Each line of the data holding "reference" should be found and copied.

*** Opening Supplied entries ***

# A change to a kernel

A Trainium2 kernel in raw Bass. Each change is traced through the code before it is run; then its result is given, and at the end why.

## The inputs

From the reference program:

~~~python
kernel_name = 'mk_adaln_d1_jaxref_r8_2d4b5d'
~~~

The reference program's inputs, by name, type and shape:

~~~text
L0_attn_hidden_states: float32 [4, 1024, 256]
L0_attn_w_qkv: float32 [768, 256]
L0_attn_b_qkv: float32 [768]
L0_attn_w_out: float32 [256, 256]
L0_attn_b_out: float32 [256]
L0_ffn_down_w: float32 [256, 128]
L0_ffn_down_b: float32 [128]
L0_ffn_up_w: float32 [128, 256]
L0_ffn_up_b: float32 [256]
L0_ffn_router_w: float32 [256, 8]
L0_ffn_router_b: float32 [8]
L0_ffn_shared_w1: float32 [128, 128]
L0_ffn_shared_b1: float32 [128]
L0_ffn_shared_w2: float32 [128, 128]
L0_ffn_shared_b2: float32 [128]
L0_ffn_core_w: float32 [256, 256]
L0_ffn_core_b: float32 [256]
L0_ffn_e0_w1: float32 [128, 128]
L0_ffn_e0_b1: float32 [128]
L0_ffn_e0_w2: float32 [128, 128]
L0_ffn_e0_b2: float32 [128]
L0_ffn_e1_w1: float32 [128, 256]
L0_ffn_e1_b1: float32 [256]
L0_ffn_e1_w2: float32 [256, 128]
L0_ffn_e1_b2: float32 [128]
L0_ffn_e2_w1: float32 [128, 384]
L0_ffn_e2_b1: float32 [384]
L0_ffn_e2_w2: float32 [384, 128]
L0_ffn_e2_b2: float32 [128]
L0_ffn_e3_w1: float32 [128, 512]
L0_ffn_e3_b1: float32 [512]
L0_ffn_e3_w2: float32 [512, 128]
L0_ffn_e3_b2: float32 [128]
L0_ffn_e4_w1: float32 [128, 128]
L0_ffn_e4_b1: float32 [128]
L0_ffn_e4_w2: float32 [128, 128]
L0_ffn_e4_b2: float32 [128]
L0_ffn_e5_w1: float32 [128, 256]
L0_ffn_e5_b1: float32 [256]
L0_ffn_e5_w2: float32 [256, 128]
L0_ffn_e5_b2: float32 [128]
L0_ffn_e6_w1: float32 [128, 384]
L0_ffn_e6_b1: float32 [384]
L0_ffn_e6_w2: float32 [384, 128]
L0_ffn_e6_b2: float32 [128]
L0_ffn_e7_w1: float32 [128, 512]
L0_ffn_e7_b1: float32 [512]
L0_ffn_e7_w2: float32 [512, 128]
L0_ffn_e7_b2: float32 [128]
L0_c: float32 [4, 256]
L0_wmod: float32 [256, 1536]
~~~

*** Closing Supplied entries ***
*** Opening Supplied entries ***

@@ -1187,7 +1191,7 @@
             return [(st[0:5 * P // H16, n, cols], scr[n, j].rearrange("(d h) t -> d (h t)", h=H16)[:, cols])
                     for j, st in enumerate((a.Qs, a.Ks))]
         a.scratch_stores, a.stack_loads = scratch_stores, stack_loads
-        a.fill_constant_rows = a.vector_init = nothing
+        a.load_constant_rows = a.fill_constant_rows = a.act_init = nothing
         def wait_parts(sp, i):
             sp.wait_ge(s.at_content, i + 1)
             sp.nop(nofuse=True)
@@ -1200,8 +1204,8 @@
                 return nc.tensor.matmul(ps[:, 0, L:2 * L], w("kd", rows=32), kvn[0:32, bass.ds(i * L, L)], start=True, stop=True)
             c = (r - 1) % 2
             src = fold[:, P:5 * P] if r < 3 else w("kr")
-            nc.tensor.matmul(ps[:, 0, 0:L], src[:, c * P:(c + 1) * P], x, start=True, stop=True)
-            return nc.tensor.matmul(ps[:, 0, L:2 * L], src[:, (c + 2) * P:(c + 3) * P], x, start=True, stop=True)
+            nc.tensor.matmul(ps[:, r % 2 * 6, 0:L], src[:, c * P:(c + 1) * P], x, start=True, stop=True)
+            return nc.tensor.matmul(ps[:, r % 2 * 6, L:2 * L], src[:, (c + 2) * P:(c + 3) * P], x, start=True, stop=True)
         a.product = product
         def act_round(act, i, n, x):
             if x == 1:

*** Closing Supplied entries ***
*** Opening Supplied entries ***

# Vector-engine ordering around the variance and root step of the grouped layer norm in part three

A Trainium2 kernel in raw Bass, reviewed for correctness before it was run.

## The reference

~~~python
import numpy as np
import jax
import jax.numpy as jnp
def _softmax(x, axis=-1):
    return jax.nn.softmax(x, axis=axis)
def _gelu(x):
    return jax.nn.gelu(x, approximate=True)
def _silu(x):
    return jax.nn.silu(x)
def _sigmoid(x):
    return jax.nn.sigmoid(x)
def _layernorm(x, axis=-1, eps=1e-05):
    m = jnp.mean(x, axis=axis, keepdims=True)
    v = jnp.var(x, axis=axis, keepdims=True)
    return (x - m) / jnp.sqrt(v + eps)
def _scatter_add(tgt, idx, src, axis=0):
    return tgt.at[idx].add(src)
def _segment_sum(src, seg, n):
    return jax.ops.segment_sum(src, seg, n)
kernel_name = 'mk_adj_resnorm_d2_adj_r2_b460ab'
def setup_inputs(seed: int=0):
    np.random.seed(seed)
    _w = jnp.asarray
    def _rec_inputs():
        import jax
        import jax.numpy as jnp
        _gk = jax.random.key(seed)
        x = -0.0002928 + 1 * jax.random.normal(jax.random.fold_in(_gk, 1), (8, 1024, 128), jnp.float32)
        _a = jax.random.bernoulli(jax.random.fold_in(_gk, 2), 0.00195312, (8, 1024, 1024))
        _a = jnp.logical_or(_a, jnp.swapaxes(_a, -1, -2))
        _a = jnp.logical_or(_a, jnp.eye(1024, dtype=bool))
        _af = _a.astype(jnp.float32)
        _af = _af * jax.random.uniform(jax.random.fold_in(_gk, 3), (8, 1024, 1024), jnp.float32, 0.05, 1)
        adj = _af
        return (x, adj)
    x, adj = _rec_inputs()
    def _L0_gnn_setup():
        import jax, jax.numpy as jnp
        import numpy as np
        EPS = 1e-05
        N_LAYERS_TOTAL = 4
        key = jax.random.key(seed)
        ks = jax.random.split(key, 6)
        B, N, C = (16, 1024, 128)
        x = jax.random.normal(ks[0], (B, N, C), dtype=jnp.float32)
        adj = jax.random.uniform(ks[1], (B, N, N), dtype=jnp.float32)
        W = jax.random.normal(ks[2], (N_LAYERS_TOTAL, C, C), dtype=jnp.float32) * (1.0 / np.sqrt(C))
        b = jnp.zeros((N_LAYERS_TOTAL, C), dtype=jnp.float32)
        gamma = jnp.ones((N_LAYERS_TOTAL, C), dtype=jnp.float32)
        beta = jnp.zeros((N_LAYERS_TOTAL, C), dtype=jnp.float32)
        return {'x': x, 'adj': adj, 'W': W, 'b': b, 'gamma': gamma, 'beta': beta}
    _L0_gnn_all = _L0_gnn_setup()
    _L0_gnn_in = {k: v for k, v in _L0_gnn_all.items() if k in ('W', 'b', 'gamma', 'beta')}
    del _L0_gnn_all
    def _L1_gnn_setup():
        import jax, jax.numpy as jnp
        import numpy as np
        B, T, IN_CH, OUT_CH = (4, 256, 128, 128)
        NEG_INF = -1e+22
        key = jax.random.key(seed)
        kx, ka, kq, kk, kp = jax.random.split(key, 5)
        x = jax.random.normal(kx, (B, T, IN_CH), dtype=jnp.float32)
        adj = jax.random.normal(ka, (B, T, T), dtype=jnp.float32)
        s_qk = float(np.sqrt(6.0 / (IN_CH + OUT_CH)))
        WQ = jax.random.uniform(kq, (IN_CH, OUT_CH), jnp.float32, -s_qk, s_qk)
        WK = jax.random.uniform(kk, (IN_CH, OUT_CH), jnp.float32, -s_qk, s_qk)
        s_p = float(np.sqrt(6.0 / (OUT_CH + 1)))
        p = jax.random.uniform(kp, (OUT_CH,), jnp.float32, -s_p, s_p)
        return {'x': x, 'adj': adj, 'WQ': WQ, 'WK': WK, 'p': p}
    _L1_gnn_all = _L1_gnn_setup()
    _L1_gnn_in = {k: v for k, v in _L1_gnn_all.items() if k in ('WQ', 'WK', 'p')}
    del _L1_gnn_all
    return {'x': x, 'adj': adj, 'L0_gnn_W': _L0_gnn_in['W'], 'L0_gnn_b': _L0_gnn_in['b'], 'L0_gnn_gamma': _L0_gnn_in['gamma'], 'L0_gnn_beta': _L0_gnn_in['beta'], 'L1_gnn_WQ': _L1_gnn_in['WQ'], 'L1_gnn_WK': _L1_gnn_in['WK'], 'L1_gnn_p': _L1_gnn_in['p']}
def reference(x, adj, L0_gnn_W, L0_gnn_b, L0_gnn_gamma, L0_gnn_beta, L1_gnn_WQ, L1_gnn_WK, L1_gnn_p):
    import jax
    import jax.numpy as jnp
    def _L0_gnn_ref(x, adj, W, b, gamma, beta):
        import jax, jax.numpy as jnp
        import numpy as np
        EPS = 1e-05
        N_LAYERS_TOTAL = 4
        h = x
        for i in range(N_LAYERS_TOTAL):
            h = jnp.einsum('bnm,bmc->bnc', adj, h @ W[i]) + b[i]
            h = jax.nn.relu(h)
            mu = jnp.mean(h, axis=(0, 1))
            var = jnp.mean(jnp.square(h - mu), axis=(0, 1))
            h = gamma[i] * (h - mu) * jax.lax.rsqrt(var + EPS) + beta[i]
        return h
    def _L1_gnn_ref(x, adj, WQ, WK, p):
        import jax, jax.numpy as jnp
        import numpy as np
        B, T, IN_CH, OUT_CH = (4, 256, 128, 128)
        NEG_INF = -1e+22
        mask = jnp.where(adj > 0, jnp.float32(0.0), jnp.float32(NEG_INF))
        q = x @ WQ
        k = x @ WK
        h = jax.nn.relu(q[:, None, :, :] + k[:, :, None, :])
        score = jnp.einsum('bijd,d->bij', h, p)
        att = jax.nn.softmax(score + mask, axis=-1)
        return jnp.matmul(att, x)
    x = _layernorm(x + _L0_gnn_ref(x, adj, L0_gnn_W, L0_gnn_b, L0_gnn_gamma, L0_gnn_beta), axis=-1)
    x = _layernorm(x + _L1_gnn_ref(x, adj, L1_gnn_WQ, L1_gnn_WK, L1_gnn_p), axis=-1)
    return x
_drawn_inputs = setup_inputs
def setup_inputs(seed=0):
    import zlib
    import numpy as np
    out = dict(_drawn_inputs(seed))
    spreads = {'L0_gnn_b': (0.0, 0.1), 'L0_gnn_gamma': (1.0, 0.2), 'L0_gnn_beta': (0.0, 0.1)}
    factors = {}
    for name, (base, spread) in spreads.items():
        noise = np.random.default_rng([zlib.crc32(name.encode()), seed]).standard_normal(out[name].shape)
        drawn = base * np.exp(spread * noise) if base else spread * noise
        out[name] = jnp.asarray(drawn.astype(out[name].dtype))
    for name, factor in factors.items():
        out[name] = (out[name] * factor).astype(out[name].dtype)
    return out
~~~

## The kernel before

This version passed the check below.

*** Closing Supplied entries ***

Solution for this exercise =
From the reference program:
The reference program's inputs, by name, type and shape:
## The reference
def reference(x, adj, L0_gnn_W, L0_gnn_b, L0_gnn_gamma, L0_gnn_beta, L1_gnn_WQ, L1_gnn_WK, L1_gnn_p):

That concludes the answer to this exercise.